We are lucky to have a Manassas National Battlefield Park, because a lot of Civil War battlefields have been swallowed up by progress.
Time Magazine recently did an article on the Civil War. A very important thing that they did (whether or not you agree with their analysis of "if we are still fighting the Civil War") was highlight, with the use of reinactors, various Civil War battle sites which have been swallowed up by urban neighborhoods and shopping centers.
It happens everywhere. Last year it almost happened in Virginia, and only in January were the plans to build a Wilderness Wal-Mart on 51 acres near the site (but, beyond the boundaries of the Battlefield) of the Battle of the Wilderness.
The Civil War Trust, a preservation group, estimates that 20% of the "hallowed ground" of the Civil War has already been lost.

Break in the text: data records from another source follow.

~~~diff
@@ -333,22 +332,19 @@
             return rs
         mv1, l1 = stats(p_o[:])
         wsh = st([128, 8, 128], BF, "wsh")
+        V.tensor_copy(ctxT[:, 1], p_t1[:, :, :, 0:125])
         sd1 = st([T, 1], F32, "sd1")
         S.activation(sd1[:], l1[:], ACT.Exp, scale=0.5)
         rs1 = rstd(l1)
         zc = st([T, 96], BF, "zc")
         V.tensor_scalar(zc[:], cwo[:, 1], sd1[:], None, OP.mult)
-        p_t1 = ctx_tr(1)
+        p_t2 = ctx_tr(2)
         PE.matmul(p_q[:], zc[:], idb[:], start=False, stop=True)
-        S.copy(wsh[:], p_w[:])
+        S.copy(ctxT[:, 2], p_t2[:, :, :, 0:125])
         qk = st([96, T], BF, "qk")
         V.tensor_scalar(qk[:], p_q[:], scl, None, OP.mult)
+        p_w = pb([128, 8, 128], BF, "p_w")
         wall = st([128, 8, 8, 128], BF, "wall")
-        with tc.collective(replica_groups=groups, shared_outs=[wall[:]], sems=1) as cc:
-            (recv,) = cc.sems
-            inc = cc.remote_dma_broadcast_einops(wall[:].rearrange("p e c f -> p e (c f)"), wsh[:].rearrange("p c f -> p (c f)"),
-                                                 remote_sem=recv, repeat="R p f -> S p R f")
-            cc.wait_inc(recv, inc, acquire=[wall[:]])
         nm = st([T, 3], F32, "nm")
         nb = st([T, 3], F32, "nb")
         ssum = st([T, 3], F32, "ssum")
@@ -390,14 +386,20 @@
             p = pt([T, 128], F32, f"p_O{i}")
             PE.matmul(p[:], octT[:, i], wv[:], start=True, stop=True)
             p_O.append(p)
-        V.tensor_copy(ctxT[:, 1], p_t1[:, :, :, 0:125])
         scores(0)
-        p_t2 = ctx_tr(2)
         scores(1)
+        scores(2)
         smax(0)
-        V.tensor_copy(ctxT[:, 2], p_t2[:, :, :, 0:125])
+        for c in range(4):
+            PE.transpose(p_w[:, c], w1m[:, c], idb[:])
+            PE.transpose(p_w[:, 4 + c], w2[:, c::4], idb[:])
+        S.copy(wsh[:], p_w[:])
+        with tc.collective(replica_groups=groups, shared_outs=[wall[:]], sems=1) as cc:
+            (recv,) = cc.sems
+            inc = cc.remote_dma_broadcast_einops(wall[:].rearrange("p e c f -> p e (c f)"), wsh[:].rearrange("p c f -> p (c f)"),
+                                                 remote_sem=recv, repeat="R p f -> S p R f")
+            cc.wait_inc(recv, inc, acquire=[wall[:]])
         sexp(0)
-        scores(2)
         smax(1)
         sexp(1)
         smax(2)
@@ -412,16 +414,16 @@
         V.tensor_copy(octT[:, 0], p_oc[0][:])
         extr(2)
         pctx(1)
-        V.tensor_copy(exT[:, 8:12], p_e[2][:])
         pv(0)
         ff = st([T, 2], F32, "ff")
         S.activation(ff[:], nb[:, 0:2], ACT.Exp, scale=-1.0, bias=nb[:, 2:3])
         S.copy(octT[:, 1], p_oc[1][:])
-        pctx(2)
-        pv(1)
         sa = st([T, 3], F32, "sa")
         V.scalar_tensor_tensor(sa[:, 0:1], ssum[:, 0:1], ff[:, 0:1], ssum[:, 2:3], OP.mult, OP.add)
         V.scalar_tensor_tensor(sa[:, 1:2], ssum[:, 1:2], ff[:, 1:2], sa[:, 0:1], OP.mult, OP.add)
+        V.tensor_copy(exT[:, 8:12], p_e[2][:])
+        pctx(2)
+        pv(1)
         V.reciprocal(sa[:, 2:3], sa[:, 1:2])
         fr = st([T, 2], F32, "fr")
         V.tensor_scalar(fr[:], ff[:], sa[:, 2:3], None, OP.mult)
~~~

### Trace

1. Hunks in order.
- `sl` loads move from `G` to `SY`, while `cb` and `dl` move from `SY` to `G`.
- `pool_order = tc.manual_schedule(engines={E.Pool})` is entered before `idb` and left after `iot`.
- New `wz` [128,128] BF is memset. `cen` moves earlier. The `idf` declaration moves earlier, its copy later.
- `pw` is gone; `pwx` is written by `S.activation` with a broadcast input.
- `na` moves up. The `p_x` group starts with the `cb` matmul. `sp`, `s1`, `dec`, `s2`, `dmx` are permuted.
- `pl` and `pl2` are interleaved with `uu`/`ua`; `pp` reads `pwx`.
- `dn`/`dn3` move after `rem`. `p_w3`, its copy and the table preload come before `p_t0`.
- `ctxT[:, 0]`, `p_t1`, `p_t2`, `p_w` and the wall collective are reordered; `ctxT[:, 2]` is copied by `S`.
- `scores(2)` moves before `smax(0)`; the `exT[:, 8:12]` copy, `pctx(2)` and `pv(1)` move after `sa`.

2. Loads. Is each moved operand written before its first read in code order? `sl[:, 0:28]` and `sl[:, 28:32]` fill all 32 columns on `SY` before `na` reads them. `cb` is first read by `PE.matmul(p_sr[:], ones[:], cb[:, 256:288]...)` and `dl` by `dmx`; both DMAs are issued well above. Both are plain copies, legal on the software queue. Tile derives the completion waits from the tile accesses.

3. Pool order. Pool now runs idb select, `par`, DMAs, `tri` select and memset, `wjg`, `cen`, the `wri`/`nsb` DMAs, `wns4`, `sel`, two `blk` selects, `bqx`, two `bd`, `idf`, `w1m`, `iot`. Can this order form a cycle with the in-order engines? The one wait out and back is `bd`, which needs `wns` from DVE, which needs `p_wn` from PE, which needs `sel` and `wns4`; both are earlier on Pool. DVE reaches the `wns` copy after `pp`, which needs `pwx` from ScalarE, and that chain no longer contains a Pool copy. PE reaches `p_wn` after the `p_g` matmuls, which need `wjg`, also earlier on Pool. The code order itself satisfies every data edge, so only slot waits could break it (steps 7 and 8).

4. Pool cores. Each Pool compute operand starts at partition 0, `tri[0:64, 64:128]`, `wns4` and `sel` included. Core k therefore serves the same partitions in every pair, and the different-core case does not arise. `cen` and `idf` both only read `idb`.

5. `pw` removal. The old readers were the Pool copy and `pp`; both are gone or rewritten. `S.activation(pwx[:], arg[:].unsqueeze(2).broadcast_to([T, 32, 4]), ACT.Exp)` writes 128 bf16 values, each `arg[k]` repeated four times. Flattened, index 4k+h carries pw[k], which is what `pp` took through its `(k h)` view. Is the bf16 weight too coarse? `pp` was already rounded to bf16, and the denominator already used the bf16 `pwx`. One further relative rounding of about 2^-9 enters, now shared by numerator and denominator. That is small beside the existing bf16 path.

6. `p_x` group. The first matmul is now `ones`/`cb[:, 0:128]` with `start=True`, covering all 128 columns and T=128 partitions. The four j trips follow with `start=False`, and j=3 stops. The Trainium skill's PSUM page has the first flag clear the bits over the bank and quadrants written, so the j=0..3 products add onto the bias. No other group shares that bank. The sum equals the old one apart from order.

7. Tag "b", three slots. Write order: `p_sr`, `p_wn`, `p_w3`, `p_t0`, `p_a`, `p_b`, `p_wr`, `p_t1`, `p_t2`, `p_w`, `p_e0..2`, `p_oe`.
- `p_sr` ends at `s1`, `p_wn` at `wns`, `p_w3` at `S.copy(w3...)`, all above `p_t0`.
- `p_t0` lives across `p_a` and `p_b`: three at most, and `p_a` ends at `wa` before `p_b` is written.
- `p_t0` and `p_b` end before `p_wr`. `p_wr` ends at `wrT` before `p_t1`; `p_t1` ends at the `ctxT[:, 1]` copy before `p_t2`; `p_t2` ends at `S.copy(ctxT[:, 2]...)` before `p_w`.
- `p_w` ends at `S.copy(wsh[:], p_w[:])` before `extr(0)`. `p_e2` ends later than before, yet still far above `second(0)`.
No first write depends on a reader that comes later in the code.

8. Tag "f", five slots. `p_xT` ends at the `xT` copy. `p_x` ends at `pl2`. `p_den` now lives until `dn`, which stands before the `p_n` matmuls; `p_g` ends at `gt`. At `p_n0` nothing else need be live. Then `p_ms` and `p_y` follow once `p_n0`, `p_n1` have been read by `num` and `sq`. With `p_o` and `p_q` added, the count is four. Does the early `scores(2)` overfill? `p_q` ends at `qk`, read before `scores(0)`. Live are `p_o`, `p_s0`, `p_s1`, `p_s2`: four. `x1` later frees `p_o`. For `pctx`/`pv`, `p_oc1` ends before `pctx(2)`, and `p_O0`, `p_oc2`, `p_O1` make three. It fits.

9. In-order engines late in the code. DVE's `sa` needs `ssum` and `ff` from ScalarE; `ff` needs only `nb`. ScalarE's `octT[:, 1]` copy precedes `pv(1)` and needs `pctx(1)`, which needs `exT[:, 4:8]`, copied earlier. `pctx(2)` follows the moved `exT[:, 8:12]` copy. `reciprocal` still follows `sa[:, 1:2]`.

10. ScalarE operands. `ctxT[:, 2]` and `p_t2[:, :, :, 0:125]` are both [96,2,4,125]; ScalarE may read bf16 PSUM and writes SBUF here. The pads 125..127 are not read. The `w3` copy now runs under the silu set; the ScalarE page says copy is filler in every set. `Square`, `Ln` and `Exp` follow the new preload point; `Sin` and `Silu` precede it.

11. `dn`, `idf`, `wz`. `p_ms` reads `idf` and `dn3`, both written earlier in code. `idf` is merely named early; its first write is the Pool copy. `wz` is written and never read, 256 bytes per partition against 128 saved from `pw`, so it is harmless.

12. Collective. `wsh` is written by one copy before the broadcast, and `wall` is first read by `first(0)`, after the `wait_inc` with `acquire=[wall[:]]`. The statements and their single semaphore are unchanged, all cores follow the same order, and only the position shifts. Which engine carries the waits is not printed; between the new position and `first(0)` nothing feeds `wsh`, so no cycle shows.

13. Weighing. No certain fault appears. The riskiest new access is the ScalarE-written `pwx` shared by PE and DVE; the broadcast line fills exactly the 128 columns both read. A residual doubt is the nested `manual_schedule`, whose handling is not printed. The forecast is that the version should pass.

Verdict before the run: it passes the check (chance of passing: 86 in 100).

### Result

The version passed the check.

And with that, I wanted to mention something I experienced today on the Manassas City Tour.
One of the sites I visited today was Mayfield Fort.
The Fort (or the 11 acres that still exist in an undeveloped situation) was built (along with various other fortifications) to defend the railroad junction at Manassas. The junction's strategic importance to both sides(and its necessity of not falling into Federal hands) triggered the Battle of First Bull Run. A Stars and Bars flies over the Fort. (it doesn't look that different from the Union flag of the era if the wind isn't blowing full, which was the case when I took this picture at noon today.)
This is the other photo I took before we gave up braving the heat, and left the site. This is a "Quaker gun" i.e. it looks like a cannon and would have been painted black. Various Quaker guns were displayed at the Fort to fool the Federals. (They were called Quaker guns because Quakers are pacifists, and these guns could never be used to fight a war.)
I want to make it clear that I am not against progress and not against development. What I am against is the trivialization of our history. Without our history, we lose our identity as a nation.
And I am very glad the remains of the Fort was preserved.
And I am even happier that the Home Depot will never have to fear an attack from the Union Army.